Schweizer Laubholz nicht bloss fördern, sondern auch bestellen!

Schweizer Laubholz nicht bloss fördern, sondern auch bestellen!

Gefäss: 
Die Swissbau ist vorbei, die Büros sind wieder besetzt, das Leben in der Baubranche geht seinen gewohnten Gang. Einiges aus Basel bleibt in Erinnerung. Zum Beispiel der «Woodstock» auf dem Messeplatz. Für diesen eigenwilligen Bau griffen die Macher auf Buchenholz zurück. Das ist mehr als ungewöhnlich. Die Buche bietet mit ihren krummen Stämmen wenig Ausbeute für den Säger. Hat man ihr einmal Schnittholz entrungen, so verhält es sich beim Trocknen garantiert unbotmässig. Das Buchenholz, ab Wald gleich teuer wie Fichte/Tanne, kostet ob all der Mühe, die man hat, um es zu zähmen, als baufertige Ware über den Daumen das Doppelte des Nadelholz-Normalfalls.
 
Keine Lösung für den Alltag also, was der «Woodstock» den Messebesuchern in Basel zugemutet hat, schon gar nicht von der Kostenseite her. Um so bewundernswerter ist die Unbeirrbarkeit der findigen Köpfe, die das widerborstige Holz in Basel der Öffentlichkeit samt kompletten Fassaden und Decken vorgeführt haben, um zu beweisen, dass damit etwas anzufangen ist.

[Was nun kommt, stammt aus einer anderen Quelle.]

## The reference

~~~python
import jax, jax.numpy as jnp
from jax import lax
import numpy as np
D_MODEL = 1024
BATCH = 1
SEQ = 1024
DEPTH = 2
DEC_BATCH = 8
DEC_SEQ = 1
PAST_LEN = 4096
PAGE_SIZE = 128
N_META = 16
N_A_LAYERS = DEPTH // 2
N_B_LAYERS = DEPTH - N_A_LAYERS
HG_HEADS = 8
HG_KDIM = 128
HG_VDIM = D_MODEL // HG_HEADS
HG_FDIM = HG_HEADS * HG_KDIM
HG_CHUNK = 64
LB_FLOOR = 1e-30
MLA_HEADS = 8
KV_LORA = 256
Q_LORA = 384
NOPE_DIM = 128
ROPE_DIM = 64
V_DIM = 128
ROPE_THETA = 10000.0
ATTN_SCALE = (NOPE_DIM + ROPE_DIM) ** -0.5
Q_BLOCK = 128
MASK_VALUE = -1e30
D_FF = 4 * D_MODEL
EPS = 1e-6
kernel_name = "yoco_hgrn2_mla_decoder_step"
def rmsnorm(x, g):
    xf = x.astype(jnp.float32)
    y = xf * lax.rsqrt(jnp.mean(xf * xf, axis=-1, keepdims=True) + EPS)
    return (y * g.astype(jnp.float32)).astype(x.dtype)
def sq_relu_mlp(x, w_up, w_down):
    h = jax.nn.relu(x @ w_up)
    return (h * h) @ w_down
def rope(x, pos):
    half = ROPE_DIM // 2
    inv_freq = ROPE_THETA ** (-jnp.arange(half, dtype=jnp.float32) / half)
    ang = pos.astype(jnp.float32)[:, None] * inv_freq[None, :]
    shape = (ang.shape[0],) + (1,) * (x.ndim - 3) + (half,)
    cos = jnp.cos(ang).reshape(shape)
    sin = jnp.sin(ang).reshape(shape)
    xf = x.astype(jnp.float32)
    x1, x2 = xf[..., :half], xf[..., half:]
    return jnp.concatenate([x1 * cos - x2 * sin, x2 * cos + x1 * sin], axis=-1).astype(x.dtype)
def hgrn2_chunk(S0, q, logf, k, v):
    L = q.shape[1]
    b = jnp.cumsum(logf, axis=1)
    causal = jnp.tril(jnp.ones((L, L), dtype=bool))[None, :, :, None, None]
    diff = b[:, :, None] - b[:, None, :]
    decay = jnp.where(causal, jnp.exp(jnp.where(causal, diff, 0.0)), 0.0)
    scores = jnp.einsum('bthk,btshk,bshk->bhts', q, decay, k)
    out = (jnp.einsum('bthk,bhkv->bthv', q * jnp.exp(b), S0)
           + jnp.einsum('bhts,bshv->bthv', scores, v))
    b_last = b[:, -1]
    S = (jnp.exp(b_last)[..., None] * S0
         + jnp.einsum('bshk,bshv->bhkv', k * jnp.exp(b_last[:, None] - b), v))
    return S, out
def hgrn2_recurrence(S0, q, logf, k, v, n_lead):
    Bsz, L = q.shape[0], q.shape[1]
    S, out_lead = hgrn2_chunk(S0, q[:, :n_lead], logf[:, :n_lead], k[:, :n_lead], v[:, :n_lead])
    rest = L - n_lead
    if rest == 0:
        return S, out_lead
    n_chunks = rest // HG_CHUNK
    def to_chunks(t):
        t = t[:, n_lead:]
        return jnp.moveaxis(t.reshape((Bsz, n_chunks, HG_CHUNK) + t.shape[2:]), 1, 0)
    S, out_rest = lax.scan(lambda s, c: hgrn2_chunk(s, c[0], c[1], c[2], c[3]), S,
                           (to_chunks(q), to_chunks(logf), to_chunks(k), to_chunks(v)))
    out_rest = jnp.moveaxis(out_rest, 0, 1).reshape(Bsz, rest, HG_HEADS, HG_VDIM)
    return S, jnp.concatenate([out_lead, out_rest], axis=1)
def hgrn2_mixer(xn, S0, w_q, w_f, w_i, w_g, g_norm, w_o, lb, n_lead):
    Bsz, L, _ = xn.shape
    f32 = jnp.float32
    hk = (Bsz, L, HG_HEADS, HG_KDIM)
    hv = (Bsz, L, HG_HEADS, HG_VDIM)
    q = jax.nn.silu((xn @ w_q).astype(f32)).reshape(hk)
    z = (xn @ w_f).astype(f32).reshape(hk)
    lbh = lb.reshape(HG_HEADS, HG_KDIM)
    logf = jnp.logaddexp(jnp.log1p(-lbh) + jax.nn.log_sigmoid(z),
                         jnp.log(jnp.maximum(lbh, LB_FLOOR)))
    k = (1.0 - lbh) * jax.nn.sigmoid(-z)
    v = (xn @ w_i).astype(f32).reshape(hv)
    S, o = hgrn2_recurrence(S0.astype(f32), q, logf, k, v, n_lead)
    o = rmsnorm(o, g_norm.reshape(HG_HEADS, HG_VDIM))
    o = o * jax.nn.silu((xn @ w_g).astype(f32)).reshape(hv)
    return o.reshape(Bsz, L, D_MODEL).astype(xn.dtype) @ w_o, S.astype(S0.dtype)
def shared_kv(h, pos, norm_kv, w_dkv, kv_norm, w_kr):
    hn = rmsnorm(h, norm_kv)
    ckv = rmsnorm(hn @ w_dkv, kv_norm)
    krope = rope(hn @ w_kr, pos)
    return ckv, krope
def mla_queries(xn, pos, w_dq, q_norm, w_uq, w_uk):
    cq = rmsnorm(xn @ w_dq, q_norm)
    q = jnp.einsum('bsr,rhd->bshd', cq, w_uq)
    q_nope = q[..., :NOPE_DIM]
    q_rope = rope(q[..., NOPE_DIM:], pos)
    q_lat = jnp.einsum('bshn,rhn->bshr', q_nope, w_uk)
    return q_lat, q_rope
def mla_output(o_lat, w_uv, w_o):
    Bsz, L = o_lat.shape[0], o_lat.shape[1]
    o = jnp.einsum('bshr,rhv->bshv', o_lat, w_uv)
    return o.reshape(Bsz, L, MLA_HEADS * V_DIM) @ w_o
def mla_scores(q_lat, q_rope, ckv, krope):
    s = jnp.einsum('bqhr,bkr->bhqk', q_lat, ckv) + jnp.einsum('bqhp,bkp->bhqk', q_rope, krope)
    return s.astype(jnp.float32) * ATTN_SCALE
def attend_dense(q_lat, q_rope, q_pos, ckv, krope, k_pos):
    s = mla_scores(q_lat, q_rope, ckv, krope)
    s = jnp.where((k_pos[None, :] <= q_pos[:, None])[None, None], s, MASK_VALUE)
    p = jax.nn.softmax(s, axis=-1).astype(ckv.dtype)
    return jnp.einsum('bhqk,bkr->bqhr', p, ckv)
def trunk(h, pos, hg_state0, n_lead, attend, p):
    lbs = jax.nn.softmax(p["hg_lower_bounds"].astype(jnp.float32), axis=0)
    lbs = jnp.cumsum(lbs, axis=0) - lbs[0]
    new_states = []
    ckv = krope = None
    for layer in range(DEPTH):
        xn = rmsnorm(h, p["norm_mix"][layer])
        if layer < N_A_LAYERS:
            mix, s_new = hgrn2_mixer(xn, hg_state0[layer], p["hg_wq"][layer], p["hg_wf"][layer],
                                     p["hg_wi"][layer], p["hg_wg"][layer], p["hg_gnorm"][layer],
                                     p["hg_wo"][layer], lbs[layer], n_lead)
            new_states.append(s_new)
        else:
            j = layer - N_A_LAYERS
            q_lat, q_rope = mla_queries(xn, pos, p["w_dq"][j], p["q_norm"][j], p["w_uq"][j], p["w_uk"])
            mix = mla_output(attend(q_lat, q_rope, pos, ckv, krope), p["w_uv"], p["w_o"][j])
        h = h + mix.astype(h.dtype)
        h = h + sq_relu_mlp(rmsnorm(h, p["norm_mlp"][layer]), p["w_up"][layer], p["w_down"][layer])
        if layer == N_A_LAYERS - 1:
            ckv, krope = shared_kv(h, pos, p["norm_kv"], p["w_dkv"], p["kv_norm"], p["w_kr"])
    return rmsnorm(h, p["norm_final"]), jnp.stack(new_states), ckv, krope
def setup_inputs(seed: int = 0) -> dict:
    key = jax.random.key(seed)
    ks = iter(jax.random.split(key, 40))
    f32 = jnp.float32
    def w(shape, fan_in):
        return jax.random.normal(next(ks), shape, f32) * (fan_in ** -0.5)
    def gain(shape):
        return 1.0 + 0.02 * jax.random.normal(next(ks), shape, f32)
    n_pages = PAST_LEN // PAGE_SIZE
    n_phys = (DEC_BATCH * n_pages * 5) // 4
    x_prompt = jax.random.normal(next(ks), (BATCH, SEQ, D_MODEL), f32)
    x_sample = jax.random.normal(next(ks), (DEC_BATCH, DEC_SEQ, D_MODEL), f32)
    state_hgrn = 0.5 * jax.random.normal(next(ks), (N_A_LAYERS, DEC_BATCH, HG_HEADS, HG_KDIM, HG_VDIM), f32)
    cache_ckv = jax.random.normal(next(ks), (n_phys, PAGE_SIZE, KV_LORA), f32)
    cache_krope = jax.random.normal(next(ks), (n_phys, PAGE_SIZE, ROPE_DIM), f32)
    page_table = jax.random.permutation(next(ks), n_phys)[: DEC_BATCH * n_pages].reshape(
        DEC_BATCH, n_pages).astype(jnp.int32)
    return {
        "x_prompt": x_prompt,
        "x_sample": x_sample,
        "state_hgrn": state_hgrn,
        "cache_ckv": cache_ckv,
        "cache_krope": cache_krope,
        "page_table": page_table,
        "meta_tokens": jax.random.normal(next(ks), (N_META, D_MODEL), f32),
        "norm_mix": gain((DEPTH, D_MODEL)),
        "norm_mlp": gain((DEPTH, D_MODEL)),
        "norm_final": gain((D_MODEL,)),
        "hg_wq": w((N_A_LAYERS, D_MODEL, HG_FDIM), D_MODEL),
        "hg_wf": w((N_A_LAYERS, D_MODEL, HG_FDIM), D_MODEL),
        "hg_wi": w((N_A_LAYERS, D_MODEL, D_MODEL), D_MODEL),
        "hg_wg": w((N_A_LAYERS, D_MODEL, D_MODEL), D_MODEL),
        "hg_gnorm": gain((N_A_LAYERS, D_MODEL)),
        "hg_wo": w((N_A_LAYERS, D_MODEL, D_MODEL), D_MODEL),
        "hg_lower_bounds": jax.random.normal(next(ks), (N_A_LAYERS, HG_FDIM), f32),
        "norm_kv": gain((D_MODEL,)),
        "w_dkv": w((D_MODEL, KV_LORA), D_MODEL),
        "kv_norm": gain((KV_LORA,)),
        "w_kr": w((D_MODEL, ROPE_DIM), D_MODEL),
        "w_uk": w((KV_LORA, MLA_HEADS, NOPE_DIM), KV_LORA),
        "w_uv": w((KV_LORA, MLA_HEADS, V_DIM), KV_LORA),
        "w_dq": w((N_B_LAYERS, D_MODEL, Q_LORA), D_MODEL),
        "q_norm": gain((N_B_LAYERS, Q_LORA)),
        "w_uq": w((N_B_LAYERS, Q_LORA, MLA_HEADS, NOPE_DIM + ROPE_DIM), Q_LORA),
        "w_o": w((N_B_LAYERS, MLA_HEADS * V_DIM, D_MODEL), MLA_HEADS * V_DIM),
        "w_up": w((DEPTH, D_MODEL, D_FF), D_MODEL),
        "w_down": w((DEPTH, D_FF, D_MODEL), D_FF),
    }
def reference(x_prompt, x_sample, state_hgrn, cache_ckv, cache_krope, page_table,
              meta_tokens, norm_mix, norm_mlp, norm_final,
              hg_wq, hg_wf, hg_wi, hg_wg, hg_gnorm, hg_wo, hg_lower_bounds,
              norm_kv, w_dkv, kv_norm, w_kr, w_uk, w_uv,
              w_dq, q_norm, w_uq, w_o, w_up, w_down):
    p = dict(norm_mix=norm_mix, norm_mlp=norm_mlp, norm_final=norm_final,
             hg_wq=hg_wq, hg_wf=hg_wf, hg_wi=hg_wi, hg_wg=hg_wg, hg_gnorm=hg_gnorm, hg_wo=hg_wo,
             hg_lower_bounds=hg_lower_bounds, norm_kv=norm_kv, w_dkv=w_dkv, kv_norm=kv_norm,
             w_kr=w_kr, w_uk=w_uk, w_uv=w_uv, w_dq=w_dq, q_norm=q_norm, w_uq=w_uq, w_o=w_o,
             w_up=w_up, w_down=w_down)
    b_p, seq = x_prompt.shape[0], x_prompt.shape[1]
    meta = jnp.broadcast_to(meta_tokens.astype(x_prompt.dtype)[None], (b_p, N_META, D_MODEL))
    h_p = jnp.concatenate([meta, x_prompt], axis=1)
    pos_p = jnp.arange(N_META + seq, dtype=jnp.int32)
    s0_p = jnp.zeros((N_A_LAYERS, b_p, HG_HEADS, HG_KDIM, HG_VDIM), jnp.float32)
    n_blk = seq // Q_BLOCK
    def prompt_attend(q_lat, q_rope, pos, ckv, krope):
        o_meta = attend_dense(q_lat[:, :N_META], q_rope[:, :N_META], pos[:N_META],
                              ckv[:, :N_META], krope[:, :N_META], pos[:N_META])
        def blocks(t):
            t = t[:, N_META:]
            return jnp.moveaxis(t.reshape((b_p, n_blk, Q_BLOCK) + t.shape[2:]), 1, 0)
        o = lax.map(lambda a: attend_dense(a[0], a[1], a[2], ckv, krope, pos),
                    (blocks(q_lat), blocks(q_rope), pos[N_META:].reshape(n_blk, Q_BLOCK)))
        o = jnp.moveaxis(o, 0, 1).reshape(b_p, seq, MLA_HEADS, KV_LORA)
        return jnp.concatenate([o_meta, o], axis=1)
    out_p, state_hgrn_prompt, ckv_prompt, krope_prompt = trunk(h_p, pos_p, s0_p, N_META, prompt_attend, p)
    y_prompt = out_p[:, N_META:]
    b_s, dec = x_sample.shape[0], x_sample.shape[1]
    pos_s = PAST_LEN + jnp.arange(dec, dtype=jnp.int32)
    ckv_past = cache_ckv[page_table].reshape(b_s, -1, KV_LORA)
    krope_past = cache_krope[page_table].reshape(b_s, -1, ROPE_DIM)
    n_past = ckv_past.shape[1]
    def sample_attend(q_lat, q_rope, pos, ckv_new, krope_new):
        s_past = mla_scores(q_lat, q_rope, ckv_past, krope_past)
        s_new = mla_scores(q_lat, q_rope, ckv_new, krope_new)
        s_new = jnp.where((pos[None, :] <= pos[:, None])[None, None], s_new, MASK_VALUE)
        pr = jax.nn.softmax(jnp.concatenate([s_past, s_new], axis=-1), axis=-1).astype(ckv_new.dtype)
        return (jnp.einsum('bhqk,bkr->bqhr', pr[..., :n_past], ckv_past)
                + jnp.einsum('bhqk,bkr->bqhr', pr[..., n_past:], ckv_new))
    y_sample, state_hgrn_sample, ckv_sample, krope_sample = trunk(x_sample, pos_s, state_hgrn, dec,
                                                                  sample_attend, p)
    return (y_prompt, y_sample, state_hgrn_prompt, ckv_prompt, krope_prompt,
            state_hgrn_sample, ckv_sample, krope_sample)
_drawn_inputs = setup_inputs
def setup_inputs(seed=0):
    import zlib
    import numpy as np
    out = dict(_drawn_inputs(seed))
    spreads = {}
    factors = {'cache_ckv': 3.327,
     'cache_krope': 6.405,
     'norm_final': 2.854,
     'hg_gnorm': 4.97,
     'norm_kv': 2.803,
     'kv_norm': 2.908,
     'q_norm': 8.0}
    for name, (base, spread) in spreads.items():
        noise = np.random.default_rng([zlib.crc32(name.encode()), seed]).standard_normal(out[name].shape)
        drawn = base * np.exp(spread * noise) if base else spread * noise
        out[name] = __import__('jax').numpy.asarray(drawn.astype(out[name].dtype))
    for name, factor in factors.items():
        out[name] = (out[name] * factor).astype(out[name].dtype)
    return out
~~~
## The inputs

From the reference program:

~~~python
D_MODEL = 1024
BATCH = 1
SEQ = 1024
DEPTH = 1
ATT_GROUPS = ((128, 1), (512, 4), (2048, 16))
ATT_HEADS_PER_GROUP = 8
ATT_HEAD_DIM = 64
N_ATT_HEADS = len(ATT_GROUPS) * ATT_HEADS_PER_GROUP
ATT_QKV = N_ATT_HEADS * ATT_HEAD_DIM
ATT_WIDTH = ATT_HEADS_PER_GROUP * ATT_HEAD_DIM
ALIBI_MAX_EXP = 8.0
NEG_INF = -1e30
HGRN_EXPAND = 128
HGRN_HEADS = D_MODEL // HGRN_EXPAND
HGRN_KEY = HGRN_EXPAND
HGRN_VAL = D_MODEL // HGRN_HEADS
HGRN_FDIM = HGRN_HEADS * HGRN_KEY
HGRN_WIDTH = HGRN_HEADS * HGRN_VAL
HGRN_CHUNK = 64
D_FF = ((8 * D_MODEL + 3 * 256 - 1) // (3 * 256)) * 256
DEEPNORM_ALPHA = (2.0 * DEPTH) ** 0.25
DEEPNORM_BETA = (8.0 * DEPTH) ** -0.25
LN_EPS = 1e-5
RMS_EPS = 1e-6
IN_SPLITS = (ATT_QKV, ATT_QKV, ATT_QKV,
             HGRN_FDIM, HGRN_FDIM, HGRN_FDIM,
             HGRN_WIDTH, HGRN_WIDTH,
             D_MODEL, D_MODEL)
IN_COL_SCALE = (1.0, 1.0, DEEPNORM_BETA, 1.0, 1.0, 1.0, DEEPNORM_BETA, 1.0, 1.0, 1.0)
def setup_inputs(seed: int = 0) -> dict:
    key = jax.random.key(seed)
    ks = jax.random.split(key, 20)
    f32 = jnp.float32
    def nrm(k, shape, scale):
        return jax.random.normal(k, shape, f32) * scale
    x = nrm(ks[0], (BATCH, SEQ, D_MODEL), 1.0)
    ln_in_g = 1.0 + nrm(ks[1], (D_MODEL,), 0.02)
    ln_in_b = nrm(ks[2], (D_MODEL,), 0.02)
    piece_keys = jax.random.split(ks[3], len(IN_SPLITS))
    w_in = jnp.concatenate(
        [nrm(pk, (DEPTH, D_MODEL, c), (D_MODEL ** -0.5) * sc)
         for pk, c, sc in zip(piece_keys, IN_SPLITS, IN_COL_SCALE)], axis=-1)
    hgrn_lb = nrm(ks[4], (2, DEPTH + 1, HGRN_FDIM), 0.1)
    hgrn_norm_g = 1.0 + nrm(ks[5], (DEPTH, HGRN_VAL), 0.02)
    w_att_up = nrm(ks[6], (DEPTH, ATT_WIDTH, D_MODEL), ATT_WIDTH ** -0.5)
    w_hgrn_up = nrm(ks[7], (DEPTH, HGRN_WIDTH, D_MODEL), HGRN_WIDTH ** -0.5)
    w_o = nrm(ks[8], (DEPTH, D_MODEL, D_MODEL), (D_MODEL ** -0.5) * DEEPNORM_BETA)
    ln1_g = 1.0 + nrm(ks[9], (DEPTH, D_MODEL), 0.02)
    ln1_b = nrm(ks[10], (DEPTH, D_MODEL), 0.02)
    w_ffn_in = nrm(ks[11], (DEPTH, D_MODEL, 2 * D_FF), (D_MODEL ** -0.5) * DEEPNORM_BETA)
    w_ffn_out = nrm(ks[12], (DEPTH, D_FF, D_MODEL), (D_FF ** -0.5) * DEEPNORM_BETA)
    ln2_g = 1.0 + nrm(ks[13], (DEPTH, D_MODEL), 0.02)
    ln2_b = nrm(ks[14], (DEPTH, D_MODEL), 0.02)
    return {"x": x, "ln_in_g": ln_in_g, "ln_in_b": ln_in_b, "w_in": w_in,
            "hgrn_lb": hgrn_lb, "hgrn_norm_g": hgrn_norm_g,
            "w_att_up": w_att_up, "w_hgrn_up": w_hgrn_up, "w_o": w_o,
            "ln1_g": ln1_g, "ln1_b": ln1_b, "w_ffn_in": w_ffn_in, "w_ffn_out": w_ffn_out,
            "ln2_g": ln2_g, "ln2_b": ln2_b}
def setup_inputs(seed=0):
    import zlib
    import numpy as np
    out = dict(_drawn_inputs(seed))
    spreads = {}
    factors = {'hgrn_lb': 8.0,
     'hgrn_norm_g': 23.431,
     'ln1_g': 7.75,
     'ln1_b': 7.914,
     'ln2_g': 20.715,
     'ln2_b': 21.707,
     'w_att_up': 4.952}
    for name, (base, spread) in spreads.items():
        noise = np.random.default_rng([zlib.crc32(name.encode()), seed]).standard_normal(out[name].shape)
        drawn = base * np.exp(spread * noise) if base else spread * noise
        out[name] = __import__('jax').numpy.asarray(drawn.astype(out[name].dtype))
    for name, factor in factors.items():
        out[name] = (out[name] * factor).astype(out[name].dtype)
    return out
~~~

Wir können es uns schlicht nicht leisten, eine wachsende Ressource mit Nichtbeachtung zu strafen, weil wir mit ihr nicht richtig umzugehen wissen.
 
In unseren Wäldern wächst nämlich immer mehr Laubholz. Weil man der Fichte nicht zutraut, den Klimawandel zu meistern, wird Nadelholz heute nur noch selten in die Bestände gemischt und dafür Laubholz gefördert – mit staatlichem Segen. Zugleich öffnet sich die Schere zwischen steigendem Angebot und dümpelnder Nachfrage immer weiter. Fast hundert Millionen Buchen stehen mittlerweile im Wald und warten darauf, dass jemand etwas mit ihnen anzufangen weiss. Sage und schreibe 1,75 Millionen Kubikmeter Buchenholz wachsen Jahr für Jahr dazu. Bloss, was tun mit diesem Rohstoff? Schweizer Buchenholz dient fast nur noch zum Heizen, und das ist zu wenig.
 
Projekte wie «Woodstock» mögen heute unter den Zwängen des Ist-Zustands im Bauwesen (noch) belächelt werden, aber jemand muss vorangehen, wenn wir wollen, dass auch Buchenholz für möglichst hochwertige Erstverwendungen eingesetzt wird und erst nach einer Kaskade weiterer Nutzungen im Ofen landet statt gleich vom Waldrand weg. Der Bund hat mit dem Aktionsplan Holz des Bundesamtes für Umwelt an der Swissbau ein Zeichen in diese Richtung gesetzt, indem er das Experiment «Woodstock» finanziell kräftig unterstützte.
 
Da wäre es doch schön, wenn die öffentliche Hand auch andernorts sich von der Begeisterung anstecken liesse, die zum «Woodstock»-Engagement geführt hat. Zum Beispiel die SBB, welche im Dezember 2009 für dieses Jahr 8100 Kubikmeter Buche für 80000 Streckenschwellen ausgeschrieben haben, dazu 3000 Kubikmeter Eiche für Weichenschwellen – eine reelle Chance für einheimische Laubhölzer. Herausgekommen ist es in Bern jedoch anders: Die Buchen-Bestellmenge wurde auf 36000 Stück reduziert und bestellt wurde teilweise im Ausland. Noch schlimmer blitzte Schweizer Eiche ab: Die SBB lassen die ganzen Eichen von ennet der Grenze kommen.
 
Das ist mehr als unschön. Man sollte von der öffentlichen Hand erwarten können, dass die Rechte weiss, was die Linke tut. Umso mehr, als Wald und Schienennetz im selben Departement des Bundes betreut werden. Wer Laubholz forstdienstlich fördert, muss auch beim Konsum Zeichen setzen!